Vascular involvement can be seen in up to 40% of patients with Behcet syndrome (BS), the lower-extremity vein thrombosis (LEVT) being the most common type. The aim of the current study was to compare venous Doppler findings and clinical features between BS patients with LEVT and control patients diagnosed as having LEVT due to other causes.All consecutive 78 patients (71 men, 7 women; mean age 38.6 ± 10.3 years) with LEVT due to BS and 50 control patients (29 men, 21 women; mean age 42.0 ± 12.5 years) who had LEVT due to other causes, or idiopathic, were studied with the help of a Doppler ultrasonography after a detailed clinical examination. Patterns of venous disease were identified by cluster analyses. Clinical features of chronic venous disease were assessed using 2 classification systems. Venous claudication was also assessed.Patients with BS were more likely to be men, had significantly earlier age of onset of thrombosis, and were treated mainly with immunosuppressives and less frequently with anticoagulants. Furthermore, they had significantly more bilateral involvement, less complete recanalization, and more frequent collateral formation. While control patients had a disorganized pattern of venous involvement, BS patients had a contiguous and symmetric pattern, involving all deep and superficial veins of the lower extremities, with less affinity for crural veins. Clinical assessment, as measured by the 2 classification systems, also indicated a more severe disease among the BS patients.
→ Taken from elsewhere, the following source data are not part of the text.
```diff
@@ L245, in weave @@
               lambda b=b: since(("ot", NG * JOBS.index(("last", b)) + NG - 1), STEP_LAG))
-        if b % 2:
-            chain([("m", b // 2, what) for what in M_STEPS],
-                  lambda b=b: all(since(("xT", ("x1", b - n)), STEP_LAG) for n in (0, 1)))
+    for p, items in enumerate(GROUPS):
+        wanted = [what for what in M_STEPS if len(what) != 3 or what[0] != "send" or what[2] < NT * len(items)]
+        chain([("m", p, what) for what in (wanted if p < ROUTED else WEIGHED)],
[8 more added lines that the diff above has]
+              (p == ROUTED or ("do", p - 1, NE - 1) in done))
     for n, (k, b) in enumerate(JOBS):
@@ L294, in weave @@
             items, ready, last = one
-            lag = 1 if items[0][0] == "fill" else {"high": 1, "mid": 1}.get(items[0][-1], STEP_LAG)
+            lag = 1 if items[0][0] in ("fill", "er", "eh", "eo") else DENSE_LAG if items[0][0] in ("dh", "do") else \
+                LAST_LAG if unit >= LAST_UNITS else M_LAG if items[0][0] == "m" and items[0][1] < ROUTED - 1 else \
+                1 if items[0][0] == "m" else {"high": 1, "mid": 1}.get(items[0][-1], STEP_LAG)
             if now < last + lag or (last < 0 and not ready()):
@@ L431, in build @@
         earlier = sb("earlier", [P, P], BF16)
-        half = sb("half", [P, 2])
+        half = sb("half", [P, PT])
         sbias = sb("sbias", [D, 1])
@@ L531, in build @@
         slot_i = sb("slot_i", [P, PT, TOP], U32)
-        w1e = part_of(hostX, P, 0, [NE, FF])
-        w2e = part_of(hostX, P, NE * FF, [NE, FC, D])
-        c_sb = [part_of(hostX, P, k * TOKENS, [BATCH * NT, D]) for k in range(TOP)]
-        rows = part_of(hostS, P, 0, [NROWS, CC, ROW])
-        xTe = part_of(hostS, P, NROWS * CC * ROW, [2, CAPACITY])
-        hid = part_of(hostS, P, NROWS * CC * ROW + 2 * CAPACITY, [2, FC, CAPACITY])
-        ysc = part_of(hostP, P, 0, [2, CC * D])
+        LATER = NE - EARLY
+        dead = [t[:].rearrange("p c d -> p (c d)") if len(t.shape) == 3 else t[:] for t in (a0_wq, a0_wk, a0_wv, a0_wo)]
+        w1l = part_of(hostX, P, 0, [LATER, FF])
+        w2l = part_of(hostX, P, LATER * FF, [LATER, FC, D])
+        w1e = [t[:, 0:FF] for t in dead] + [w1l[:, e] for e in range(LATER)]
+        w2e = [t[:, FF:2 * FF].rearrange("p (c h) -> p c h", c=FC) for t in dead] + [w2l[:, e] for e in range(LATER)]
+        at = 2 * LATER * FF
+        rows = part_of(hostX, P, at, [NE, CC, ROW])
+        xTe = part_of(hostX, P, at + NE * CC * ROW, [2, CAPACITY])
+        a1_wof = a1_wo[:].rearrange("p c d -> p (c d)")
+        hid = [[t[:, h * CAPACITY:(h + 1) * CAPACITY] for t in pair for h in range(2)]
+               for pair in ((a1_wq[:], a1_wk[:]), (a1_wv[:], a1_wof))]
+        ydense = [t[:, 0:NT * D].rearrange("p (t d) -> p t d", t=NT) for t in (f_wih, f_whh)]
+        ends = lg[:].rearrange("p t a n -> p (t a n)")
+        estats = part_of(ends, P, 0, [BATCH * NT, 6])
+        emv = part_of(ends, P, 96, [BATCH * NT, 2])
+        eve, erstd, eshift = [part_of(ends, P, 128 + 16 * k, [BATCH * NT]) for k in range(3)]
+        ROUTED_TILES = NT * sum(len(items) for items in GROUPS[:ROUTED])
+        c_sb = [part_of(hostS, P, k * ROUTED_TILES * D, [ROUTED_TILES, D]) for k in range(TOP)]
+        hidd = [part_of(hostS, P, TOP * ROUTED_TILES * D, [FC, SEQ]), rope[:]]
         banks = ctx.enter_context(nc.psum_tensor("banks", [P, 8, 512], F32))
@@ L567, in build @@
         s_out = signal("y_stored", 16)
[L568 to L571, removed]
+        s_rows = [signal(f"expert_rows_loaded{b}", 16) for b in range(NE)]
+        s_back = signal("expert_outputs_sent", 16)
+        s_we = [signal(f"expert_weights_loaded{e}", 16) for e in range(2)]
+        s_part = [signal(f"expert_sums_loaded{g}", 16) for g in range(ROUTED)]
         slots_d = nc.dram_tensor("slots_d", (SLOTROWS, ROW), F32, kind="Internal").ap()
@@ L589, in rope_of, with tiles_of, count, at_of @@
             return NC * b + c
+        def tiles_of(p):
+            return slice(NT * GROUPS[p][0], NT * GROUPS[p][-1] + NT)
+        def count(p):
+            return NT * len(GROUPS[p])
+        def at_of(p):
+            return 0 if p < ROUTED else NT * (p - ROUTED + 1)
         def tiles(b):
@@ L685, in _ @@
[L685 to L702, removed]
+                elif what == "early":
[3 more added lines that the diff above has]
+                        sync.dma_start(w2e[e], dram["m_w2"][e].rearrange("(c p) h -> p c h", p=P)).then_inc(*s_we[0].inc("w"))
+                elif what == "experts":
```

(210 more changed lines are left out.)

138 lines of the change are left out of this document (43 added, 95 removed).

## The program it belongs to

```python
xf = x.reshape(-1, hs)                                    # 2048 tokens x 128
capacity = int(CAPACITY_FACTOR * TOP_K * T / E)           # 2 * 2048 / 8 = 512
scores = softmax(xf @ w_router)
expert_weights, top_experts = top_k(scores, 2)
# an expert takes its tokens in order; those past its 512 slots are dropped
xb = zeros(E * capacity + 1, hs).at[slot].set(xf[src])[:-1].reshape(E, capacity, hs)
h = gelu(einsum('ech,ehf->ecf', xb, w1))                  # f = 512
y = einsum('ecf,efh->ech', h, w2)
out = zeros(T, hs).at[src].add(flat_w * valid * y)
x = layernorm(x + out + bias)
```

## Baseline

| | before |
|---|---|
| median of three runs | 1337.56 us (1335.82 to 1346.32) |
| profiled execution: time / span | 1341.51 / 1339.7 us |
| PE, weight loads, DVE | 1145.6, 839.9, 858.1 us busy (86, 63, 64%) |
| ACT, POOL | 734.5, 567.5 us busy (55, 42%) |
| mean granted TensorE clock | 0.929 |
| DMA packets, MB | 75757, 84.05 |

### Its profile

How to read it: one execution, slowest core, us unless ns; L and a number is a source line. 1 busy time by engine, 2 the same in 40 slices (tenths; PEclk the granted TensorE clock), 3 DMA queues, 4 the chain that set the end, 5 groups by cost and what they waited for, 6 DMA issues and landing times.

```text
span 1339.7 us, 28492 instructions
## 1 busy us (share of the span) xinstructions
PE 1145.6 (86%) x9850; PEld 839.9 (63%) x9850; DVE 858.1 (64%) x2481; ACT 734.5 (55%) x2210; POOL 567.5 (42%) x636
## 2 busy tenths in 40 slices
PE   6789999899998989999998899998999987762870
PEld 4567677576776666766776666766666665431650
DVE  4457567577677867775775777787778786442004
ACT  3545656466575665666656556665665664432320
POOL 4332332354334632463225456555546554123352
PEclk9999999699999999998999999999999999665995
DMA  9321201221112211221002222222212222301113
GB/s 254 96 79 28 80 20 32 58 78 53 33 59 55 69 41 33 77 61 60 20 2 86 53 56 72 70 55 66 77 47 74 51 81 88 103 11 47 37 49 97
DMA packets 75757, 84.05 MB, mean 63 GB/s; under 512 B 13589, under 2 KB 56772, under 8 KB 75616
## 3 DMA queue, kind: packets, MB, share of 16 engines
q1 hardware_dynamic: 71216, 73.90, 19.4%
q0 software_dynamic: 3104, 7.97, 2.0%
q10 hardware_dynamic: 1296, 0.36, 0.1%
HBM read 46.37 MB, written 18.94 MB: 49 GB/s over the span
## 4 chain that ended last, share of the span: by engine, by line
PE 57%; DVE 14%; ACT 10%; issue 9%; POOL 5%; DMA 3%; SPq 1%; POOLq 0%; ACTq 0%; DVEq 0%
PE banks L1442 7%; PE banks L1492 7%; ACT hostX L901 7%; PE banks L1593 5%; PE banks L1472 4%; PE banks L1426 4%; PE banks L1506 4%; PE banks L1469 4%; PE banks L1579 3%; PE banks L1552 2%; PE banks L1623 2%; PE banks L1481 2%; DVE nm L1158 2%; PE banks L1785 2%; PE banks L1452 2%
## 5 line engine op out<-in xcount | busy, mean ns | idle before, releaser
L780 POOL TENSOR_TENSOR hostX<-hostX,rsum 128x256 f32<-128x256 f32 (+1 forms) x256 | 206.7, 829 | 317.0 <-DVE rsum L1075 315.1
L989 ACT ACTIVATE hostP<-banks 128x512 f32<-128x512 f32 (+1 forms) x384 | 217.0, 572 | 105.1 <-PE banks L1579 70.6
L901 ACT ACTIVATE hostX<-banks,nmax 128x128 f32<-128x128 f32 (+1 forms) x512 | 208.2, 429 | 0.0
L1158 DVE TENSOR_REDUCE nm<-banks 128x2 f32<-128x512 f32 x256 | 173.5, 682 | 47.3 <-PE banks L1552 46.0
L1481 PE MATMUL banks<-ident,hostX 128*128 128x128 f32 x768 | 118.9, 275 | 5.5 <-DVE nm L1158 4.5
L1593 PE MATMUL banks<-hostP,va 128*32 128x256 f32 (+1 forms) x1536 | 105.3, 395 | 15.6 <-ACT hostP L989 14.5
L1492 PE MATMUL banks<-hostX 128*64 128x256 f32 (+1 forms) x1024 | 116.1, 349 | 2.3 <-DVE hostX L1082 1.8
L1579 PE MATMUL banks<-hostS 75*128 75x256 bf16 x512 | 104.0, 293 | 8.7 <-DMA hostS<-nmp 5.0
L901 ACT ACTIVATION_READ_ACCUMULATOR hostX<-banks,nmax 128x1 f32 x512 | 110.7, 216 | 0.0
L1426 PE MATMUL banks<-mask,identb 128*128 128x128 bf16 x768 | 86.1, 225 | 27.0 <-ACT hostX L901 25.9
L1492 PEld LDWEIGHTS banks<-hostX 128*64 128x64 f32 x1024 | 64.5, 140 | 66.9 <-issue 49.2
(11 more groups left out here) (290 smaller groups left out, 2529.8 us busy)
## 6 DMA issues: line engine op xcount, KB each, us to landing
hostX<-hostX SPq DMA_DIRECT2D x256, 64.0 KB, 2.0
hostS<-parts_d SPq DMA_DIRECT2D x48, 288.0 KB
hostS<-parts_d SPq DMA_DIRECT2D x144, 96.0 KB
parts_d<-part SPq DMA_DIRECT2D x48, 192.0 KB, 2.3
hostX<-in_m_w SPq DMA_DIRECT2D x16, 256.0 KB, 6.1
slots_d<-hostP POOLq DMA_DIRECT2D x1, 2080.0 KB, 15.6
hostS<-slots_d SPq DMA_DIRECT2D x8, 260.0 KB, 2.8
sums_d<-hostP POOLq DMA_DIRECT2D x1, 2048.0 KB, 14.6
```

In line, 51% of the BS patients suffered from severe post-thrombotic syndrome (PTS) and 32% from venous claudication, whereas these were present in 8% and 12%, respectively, among the controls. Among BS patients, a longer duration of thrombosis, bilateral femoral vein involvement, and using no anticoagulation along with immunosuppressive treatment when first diagnosed were found to be associated independently with severe PTS.Lower-extremity vein thrombosis associated with BS, when compared to LEVT due to other causes, had distinctive demographic and ultrasonographic characteristics, and had clinically a more severe disease course.

摘要

在高达40%的白塞病(BS)患者中可出现血管受累,其中下肢静脉血栓形成(LEVT)最为常见。本研究的目的是比较患有LEVT的BS患者与因其他原因诊断为LEVT的对照患者的静脉多普勒检查结果和临床特征。对所有连续的78例因BS导致LEVT的患者(71例男性,7例女性;平均年龄38.6±10.3岁)和50例因其他原因或特发性导致LEVT的对照患者(29例男性,21例女性;平均年龄42.0±12.5岁)进行详细的临床检查后,借助多普勒超声进行研究。通过聚类分析确定静脉疾病模式。使用2种分类系统评估慢性静脉疾病的临床特征。还评估了静脉性跛行。BS患者男性居多,血栓形成的发病年龄明显更早,主要接受免疫抑制剂治疗,较少使用抗凝剂。此外,他们双侧受累更为明显,再通不完全,侧支形成更频繁。对照患者的静脉受累模式紊乱,而BS患者的受累模式连续且对称,累及下肢所有深浅静脉,对小腿静脉的亲和力较低。通过这2种分类系统进行的临床评估也表明BS患者的病情更严重。相应地,51%的BS患者患有严重的血栓后综合征(PTS),32%患有静脉性跛行,而对照患者中这两种情况分别为8%和12%。在BS患者中,血栓形成持续时间较长、双侧股静脉受累以及首次诊断时未使用抗凝剂而采用免疫抑制治疗被发现与严重PTS独立相关。与因其他原因导致的LEVT相比,与BS相关的下肢静脉血栓形成具有独特的人口统计学和超声特征,并且临床上病程更严重。